Ce n’est pas neuf, les humains ont toujours aimé les images. Immersives, directes, elles touchent aux émotions. Pensez à cette femme, poussée sur les rails du métro par un inconnu. La vidéo des caméras de surveillance a énormément circulé, en ligne puis dans les médias du monde entier.

Pourquoi ? Est-ce que c’est juste de la violence ? Juste du spectacle ?

Non, ce n’est pas " juste " ça. Ces images attestent, de manière irréfutable, du caractère volontaire du geste de l’auteur des faits.

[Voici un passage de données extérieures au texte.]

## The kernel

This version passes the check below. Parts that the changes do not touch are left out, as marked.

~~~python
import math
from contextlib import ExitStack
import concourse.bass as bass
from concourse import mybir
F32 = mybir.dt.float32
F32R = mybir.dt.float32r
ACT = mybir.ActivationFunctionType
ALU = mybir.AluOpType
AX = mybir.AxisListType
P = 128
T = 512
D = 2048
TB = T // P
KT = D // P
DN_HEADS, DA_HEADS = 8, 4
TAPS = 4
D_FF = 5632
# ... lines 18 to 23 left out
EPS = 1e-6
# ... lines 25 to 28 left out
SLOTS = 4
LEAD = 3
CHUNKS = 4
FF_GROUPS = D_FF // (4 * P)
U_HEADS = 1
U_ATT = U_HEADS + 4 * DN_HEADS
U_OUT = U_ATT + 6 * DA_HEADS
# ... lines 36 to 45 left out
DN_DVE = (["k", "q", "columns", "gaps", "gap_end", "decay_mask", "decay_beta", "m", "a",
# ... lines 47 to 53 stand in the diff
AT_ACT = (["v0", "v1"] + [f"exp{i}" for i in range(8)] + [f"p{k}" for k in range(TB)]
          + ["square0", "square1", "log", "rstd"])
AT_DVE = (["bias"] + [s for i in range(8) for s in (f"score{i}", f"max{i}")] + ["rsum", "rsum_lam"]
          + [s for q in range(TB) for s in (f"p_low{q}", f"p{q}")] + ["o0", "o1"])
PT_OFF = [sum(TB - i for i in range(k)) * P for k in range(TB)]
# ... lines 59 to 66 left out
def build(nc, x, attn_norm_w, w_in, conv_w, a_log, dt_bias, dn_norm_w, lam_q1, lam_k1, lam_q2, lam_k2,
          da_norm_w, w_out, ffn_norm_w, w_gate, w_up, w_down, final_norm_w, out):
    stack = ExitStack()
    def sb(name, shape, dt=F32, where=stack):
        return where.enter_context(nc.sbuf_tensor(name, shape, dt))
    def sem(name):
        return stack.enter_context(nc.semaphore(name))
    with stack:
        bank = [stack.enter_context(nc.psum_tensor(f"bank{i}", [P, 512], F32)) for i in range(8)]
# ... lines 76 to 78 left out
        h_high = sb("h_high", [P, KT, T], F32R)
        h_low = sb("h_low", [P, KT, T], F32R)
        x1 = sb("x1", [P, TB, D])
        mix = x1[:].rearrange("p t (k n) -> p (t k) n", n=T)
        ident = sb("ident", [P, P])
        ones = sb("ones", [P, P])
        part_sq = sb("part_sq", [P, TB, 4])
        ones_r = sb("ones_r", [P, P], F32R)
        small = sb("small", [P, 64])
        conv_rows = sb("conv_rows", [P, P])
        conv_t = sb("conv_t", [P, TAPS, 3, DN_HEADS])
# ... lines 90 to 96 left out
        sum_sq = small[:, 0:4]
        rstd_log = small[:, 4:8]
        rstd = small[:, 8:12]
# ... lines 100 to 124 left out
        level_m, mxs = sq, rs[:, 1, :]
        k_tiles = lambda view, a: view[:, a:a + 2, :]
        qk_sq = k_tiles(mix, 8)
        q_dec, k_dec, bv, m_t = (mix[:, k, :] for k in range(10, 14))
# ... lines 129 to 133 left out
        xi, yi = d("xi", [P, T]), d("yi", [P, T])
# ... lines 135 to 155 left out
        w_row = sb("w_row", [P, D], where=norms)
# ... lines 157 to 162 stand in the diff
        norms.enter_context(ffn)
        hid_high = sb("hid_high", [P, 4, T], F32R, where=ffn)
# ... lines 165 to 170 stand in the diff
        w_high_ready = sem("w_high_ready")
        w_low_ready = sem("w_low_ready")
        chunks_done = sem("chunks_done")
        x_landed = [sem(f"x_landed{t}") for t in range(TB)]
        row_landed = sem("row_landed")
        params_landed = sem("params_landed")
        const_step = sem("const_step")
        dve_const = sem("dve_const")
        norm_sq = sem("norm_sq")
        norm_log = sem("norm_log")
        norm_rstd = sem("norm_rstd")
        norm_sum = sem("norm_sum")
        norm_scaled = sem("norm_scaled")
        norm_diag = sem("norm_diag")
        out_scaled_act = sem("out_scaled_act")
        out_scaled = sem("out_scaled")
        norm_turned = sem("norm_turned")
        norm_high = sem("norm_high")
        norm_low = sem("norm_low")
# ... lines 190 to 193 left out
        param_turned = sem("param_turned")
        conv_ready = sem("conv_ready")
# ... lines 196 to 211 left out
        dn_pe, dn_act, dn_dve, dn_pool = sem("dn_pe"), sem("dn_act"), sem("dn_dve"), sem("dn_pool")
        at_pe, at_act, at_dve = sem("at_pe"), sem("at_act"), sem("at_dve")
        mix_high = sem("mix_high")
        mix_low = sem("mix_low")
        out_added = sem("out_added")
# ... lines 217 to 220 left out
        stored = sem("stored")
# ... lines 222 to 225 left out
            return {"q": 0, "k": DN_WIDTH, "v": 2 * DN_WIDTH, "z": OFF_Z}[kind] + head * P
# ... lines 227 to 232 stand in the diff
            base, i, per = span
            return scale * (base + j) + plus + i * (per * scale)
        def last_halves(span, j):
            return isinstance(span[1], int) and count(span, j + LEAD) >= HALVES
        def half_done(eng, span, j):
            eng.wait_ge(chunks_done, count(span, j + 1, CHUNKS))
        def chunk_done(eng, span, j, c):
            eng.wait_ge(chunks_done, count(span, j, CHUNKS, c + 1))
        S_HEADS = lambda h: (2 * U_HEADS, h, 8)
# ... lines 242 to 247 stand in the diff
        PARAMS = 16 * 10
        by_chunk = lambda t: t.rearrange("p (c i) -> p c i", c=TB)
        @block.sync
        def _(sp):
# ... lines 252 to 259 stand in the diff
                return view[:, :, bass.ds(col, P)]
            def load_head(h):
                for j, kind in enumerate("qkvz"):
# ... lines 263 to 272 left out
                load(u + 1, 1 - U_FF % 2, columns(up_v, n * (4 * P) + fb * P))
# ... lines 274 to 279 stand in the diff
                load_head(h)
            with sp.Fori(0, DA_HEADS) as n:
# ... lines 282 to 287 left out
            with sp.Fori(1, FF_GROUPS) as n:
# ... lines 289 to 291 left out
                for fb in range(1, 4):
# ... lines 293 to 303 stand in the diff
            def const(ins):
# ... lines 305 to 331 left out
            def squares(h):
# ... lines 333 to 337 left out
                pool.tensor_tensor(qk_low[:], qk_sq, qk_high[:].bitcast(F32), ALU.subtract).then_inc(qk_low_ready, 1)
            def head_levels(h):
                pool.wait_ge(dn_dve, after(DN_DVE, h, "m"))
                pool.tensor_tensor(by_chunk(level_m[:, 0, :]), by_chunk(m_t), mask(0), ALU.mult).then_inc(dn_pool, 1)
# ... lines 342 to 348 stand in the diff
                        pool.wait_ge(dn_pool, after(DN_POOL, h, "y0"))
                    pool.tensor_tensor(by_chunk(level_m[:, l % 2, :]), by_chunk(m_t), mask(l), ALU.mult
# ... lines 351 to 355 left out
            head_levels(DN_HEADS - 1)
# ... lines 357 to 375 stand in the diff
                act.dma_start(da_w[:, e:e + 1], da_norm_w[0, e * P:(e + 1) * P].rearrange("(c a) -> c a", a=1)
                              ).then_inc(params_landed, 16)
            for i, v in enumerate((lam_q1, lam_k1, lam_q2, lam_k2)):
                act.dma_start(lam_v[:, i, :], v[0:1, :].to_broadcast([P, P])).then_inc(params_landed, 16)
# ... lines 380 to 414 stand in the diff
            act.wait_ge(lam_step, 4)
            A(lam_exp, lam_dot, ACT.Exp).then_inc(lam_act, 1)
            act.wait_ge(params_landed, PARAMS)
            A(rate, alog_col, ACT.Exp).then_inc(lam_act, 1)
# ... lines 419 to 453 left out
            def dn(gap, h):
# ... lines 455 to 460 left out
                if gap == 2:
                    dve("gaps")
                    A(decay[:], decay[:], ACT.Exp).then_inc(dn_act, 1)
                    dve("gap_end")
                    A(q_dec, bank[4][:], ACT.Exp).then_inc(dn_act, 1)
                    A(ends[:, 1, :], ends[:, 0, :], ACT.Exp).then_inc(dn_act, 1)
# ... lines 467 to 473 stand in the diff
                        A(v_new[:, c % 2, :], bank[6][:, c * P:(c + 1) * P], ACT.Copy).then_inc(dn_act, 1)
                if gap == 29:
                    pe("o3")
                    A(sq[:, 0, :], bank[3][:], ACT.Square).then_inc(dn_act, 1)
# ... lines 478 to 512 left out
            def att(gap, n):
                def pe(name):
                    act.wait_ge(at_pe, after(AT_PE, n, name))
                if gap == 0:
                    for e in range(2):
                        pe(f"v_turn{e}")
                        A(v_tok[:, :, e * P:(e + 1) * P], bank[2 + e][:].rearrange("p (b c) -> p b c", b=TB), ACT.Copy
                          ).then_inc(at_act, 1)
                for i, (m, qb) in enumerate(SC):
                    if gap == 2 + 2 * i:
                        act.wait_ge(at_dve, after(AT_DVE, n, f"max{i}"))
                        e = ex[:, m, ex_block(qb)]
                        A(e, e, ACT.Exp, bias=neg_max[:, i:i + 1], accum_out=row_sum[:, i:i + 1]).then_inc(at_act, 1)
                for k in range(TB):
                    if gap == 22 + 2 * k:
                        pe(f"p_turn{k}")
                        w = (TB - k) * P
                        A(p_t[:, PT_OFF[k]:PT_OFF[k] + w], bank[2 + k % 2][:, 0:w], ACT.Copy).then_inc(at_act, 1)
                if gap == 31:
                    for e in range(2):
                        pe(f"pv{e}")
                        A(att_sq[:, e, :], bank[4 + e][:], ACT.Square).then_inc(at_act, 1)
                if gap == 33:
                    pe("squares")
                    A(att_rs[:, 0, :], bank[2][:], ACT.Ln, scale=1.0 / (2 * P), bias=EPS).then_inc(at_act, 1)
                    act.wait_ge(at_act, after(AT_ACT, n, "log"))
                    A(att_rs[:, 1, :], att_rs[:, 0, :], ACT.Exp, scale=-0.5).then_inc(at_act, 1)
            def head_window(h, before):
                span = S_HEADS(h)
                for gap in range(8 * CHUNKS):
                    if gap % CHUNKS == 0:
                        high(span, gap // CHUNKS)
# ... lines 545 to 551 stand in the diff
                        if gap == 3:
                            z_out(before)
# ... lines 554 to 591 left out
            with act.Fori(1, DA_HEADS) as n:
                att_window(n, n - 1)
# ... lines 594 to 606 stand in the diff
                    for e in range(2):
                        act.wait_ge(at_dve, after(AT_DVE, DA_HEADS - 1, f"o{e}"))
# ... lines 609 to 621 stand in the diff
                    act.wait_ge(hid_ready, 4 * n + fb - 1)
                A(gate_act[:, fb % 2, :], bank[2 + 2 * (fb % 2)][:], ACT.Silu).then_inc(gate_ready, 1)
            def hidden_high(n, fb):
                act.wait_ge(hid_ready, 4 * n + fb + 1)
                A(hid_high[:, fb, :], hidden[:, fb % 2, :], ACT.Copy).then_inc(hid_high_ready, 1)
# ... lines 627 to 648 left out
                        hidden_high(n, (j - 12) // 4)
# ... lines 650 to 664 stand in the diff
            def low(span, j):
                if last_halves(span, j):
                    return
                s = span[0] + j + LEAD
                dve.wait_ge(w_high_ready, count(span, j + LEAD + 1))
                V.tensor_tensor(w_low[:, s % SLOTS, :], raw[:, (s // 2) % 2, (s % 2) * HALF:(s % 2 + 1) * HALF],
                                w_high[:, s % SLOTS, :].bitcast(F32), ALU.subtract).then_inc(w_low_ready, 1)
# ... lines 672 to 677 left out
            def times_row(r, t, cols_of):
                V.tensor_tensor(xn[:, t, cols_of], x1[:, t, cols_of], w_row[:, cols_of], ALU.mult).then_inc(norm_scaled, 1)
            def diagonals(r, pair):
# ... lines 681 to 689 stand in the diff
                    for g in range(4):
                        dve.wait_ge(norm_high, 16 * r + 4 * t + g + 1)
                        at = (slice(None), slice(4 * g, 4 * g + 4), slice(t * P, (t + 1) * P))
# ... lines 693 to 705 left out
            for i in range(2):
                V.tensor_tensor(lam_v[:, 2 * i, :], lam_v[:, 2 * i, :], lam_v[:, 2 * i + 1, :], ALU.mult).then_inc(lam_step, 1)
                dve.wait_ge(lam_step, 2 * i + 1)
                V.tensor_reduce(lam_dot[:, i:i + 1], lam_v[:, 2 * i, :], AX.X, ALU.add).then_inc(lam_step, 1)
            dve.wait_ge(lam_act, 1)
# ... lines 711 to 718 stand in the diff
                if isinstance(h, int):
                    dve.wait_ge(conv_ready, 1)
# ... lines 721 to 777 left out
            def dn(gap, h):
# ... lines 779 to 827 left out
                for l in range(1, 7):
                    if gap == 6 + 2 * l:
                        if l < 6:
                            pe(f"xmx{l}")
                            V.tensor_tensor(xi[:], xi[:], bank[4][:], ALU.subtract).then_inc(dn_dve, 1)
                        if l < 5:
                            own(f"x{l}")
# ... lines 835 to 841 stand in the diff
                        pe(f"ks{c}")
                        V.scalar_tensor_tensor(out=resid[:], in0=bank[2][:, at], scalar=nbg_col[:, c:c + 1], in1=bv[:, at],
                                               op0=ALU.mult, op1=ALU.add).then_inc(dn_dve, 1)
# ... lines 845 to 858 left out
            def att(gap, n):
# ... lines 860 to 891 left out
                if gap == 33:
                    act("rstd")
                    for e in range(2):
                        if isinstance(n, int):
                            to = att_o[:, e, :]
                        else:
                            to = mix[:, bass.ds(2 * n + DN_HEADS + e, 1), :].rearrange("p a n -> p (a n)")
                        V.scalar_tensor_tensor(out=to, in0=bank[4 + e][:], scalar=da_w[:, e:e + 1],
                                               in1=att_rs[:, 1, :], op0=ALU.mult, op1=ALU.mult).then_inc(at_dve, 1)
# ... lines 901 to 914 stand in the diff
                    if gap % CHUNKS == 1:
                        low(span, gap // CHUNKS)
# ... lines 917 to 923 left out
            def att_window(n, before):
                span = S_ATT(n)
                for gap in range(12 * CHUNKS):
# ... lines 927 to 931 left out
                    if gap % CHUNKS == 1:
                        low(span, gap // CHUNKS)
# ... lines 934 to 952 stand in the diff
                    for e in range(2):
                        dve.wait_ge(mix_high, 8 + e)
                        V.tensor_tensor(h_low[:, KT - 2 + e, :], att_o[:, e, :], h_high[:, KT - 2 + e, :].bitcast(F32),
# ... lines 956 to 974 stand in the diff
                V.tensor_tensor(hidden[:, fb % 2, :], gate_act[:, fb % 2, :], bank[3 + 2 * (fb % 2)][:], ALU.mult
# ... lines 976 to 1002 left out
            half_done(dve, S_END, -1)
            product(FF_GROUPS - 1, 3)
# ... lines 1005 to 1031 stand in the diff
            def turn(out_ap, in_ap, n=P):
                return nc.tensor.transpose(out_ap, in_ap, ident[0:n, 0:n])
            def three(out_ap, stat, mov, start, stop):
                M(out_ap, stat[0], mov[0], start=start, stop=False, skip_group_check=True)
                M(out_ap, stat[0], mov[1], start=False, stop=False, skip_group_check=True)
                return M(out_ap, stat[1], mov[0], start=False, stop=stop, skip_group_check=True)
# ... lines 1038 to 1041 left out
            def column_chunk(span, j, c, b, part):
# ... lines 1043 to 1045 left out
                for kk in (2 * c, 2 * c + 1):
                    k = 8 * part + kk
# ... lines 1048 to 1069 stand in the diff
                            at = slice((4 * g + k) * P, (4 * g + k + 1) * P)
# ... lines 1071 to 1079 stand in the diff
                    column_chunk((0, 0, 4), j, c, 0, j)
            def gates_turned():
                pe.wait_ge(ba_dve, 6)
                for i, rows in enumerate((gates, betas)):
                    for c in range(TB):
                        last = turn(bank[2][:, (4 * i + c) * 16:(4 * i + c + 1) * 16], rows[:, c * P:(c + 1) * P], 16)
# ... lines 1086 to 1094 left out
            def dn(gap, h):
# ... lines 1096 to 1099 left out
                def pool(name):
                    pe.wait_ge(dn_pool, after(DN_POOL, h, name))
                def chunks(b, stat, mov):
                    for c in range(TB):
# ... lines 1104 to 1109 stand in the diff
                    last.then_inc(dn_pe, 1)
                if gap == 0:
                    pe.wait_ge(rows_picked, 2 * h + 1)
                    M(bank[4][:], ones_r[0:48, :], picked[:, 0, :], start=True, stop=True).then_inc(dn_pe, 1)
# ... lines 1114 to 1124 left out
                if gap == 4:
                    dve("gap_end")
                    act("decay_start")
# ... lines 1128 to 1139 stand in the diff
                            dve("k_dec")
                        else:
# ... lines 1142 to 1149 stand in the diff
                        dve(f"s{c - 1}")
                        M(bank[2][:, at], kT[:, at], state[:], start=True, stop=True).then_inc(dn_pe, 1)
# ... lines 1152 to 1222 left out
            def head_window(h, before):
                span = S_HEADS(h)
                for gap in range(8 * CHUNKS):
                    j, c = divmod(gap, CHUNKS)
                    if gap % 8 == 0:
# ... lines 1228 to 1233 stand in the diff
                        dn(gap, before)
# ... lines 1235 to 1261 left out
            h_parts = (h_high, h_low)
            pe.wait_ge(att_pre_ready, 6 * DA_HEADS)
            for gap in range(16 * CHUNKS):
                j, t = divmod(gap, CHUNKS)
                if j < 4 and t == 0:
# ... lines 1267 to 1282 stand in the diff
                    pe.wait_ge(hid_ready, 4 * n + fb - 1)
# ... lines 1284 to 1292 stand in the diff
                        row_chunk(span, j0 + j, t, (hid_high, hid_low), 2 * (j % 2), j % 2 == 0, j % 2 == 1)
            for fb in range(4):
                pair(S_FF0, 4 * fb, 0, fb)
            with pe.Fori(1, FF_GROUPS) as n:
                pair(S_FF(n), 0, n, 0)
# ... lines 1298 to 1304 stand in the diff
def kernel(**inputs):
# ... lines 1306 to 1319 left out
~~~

Ces images sont une preuve, et elles font de nous des témoins, comme le disait l’enseignant en histoire visuelle invité dans Les Décodeurs ce vendredi, André Gunthert.

Autre image, autre histoire.

Mercredi, on apprenait la mort de l’acteur français Gaspard Ulliel, à la suite d’un accident de ski. Les hommages fleurissent, et avec eux les images. Gaspard Ulliel était aussi mannequin, alors des photographies de lui, sublimé par les lumières, par le noir et blanc, il y en a pléthore.

Il apparait comme icônifié. Fixé dans le temps, dans sa jeunesse désormais éternelle. L’image fascine les gens, et façonne les icônes.

Pensez à G. Floyd, dont le visage a été taggué sur les murs et les affiches. A la petite fille brûlée au napalm, pendant la guerre du Vietnam. A ce manifestant, seul, face aux tanks chinois lors du massacre de Tian’anmen. Autant d’images qui s’impriment sur nos rétines et construisent notre mémoire collective.

Pour terminer, je vous souhaite de belles images pour ce weekend, car les images ont aussi ce pouvoir-là : constituer une fenêtre d’évasion.